# RECORDS FOR PROCESSING
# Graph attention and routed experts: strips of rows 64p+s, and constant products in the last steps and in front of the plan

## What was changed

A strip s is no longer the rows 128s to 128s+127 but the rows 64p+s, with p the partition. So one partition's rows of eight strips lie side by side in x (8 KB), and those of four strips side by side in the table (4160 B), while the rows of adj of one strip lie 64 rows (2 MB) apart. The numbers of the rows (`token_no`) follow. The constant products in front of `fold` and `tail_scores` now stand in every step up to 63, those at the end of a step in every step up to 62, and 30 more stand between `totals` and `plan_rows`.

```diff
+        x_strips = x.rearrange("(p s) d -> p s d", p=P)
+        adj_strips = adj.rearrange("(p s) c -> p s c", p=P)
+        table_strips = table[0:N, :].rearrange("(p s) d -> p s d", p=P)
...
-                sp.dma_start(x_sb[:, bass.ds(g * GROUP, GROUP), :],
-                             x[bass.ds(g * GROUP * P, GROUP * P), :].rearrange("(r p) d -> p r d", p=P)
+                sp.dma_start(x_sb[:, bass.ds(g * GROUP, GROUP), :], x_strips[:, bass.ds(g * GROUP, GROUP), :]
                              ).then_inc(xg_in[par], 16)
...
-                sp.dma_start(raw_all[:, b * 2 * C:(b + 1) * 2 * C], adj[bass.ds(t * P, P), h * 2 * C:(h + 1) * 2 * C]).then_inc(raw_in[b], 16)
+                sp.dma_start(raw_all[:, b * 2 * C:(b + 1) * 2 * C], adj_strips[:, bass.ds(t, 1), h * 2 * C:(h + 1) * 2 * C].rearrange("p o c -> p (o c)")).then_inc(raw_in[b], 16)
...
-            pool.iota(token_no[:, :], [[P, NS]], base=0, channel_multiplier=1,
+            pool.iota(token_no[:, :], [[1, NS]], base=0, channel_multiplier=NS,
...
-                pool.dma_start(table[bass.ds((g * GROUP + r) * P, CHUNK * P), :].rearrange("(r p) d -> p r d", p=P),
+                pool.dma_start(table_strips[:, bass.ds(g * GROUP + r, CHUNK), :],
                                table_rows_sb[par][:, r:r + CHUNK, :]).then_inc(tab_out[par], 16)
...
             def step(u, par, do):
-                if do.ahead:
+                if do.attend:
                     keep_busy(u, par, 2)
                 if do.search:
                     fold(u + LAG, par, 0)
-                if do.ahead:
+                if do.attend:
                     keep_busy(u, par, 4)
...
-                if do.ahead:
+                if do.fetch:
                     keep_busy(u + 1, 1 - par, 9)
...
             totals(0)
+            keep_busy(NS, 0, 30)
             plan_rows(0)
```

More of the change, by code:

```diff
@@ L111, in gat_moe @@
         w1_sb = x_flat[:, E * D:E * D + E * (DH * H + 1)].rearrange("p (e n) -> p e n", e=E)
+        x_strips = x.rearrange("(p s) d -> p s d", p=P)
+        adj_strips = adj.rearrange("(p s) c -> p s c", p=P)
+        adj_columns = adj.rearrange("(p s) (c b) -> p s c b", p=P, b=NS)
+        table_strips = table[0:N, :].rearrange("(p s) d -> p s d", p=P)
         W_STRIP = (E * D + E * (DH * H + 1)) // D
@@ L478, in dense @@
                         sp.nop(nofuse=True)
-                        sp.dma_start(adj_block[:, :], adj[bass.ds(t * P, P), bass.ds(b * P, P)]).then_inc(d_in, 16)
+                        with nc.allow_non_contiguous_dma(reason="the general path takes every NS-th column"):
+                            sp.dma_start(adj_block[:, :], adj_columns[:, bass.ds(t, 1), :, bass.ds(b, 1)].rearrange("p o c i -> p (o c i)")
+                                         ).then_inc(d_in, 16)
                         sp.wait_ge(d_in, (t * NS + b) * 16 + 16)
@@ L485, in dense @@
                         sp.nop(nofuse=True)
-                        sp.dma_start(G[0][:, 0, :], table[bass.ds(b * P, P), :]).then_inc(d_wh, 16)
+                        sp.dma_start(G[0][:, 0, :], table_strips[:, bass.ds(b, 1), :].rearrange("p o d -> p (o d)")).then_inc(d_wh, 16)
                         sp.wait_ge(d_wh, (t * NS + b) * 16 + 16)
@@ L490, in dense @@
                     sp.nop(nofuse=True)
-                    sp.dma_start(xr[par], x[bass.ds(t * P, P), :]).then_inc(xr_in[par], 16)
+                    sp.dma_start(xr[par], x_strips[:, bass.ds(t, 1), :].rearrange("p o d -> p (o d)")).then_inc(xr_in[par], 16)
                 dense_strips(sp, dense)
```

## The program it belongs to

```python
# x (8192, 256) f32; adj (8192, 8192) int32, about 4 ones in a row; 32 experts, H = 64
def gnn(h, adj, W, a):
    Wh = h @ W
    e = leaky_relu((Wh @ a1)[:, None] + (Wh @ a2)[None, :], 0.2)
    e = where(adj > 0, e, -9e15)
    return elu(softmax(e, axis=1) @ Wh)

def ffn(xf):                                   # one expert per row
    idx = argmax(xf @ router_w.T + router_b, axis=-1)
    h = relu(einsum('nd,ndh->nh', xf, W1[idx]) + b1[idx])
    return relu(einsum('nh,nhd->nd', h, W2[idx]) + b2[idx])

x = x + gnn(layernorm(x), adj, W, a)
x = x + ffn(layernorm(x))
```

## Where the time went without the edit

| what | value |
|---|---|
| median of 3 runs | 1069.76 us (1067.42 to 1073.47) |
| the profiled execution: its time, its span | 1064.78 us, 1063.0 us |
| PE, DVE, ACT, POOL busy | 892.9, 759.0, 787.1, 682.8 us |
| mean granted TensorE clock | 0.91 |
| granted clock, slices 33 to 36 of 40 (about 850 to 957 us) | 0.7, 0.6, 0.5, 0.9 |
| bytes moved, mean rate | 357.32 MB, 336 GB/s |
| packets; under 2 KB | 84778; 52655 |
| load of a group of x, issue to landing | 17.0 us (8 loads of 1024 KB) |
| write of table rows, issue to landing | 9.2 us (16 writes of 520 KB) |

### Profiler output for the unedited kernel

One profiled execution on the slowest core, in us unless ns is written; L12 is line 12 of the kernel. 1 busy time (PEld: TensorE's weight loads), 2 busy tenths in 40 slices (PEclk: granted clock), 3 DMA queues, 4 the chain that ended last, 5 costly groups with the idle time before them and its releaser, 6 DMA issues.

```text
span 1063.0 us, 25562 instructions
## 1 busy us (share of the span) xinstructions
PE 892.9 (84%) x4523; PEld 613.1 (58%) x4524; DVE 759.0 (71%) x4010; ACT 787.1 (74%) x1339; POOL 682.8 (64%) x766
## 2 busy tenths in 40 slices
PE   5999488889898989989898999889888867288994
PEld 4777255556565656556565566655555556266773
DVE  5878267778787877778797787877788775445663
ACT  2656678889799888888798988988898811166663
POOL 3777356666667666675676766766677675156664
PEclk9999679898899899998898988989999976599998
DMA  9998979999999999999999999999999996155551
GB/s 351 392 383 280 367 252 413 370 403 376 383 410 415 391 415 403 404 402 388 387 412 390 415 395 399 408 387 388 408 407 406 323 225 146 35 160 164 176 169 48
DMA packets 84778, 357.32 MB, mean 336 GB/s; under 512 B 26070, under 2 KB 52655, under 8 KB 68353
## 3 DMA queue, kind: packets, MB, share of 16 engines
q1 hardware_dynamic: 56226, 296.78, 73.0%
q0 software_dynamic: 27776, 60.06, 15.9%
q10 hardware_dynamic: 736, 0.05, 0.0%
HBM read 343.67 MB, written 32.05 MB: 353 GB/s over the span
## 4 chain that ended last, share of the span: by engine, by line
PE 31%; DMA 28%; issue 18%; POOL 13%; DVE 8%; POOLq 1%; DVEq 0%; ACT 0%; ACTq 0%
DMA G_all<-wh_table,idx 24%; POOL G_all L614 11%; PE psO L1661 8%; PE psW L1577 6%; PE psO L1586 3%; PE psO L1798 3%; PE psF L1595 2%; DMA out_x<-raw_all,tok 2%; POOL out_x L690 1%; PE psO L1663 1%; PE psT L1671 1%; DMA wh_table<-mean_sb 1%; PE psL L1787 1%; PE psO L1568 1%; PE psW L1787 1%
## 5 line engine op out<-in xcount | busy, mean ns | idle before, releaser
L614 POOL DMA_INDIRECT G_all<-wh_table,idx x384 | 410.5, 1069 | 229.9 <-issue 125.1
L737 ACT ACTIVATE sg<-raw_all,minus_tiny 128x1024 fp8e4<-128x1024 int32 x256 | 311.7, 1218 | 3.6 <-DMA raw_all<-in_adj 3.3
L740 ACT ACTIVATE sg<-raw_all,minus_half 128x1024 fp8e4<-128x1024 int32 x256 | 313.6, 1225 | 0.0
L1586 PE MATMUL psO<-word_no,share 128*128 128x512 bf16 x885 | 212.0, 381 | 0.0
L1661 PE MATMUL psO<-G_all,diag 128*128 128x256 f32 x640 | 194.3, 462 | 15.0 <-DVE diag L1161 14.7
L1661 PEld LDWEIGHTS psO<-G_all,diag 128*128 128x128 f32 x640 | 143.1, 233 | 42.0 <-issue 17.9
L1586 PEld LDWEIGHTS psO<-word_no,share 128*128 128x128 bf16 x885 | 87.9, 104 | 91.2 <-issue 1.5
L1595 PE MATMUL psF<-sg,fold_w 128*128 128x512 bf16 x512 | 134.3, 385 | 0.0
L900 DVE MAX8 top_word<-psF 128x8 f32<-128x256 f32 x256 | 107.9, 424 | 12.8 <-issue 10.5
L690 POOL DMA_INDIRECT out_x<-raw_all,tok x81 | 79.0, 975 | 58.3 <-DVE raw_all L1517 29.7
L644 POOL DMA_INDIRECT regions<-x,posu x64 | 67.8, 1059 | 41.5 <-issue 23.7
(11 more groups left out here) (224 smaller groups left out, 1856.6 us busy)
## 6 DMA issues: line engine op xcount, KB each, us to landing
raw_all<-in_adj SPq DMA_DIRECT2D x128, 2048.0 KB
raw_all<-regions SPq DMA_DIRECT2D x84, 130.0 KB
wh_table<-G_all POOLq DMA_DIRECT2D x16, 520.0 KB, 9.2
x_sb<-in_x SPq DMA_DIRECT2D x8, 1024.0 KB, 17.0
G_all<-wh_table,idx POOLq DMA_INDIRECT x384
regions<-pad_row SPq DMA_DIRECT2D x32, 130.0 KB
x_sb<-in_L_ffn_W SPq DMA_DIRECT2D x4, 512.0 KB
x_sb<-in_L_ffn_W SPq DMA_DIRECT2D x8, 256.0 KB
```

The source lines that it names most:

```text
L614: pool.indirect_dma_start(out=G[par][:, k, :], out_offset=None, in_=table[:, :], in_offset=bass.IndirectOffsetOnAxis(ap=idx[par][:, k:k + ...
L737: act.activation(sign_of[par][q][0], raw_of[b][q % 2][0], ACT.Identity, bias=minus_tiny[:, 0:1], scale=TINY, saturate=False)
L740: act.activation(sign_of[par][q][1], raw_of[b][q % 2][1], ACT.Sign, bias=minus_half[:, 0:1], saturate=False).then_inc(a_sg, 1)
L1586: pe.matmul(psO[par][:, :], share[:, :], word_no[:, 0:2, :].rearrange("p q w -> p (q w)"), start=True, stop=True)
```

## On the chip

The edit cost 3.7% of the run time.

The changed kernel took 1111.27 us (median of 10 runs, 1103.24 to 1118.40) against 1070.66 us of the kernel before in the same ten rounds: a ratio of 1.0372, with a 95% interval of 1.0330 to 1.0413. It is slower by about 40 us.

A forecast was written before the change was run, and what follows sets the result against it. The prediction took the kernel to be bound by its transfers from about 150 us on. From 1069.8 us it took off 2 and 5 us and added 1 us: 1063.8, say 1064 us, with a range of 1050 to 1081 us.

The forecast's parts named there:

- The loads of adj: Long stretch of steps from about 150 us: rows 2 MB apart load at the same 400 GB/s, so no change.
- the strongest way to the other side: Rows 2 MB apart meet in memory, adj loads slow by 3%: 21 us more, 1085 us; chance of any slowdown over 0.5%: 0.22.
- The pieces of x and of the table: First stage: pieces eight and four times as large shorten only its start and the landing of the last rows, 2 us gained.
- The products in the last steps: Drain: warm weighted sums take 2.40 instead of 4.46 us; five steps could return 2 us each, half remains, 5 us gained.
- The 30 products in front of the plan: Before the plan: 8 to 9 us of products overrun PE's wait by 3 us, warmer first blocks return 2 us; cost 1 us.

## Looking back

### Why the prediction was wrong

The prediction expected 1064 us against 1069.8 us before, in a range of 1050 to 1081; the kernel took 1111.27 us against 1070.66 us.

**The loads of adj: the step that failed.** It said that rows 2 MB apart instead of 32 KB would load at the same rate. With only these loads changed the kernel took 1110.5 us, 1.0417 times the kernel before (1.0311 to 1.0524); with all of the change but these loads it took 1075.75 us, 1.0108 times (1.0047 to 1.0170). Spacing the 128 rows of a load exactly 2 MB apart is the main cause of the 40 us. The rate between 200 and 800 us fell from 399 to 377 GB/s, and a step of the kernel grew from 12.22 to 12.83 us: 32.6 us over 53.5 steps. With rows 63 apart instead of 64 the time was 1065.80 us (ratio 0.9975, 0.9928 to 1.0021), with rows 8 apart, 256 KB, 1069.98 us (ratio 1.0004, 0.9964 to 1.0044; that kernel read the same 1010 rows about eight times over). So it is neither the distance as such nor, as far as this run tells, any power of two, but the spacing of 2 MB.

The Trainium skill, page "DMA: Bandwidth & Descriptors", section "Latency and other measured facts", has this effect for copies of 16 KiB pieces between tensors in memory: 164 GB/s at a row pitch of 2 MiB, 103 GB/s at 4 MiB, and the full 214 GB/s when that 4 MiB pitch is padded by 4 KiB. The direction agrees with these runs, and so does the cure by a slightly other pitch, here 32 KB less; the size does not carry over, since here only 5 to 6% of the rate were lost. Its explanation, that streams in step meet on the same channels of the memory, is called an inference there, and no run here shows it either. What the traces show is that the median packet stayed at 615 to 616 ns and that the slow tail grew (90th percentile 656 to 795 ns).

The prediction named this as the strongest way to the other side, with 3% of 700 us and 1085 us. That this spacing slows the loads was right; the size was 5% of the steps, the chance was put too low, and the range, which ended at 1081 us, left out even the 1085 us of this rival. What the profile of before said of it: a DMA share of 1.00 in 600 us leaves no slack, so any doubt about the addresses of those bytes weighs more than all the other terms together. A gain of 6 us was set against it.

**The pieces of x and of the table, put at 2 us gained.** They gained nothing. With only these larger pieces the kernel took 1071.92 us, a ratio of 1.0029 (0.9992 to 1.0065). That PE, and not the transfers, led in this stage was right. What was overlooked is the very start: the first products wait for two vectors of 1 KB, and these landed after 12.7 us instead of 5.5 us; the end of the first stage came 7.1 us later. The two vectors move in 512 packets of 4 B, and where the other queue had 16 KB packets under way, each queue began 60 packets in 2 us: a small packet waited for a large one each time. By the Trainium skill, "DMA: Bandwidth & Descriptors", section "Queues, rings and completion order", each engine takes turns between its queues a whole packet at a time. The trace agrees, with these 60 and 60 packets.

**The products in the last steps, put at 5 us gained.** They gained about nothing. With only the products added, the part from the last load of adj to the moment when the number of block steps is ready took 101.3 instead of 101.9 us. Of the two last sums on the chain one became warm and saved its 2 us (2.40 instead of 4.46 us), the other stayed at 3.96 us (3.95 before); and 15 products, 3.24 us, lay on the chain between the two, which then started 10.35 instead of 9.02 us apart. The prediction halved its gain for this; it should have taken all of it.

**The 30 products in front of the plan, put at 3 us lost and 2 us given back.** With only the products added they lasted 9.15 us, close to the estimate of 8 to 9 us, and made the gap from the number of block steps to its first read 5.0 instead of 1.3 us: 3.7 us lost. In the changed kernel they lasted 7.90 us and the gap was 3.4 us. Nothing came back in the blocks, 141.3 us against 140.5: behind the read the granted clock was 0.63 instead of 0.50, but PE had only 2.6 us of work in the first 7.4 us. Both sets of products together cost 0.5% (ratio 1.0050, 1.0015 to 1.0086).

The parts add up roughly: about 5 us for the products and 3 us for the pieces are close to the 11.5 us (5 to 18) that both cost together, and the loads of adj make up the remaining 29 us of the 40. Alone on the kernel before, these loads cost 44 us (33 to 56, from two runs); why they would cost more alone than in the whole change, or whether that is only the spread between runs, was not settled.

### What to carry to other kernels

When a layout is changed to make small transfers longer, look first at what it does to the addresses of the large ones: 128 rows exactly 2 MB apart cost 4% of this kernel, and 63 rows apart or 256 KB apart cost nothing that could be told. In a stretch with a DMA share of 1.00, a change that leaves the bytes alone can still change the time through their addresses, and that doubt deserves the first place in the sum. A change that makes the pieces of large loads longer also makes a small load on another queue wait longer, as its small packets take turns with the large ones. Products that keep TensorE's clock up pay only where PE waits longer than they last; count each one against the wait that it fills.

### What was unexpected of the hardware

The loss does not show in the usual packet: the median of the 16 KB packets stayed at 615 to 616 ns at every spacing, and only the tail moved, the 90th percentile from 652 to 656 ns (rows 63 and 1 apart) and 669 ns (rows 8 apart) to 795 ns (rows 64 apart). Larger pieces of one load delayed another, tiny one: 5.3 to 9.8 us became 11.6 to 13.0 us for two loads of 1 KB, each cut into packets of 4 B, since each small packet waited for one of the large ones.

# WHAT IS EXPECTED
Only lines with the string "diag" are wanted; please find each one in the listing and copy it.

# EXERCISE SOLUTION
L1661 PE MATMUL psO<-G_all,diag 128*128 128x256 f32 x640 | 194.3, 462 | 15.0 <-DVE diag L1161 14.7
L1661 PEld LDWEIGHTS psO<-G_all,diag 128*128 128x128 f32 x640 | 143.1, 233 | 42.0 <-issue 17.9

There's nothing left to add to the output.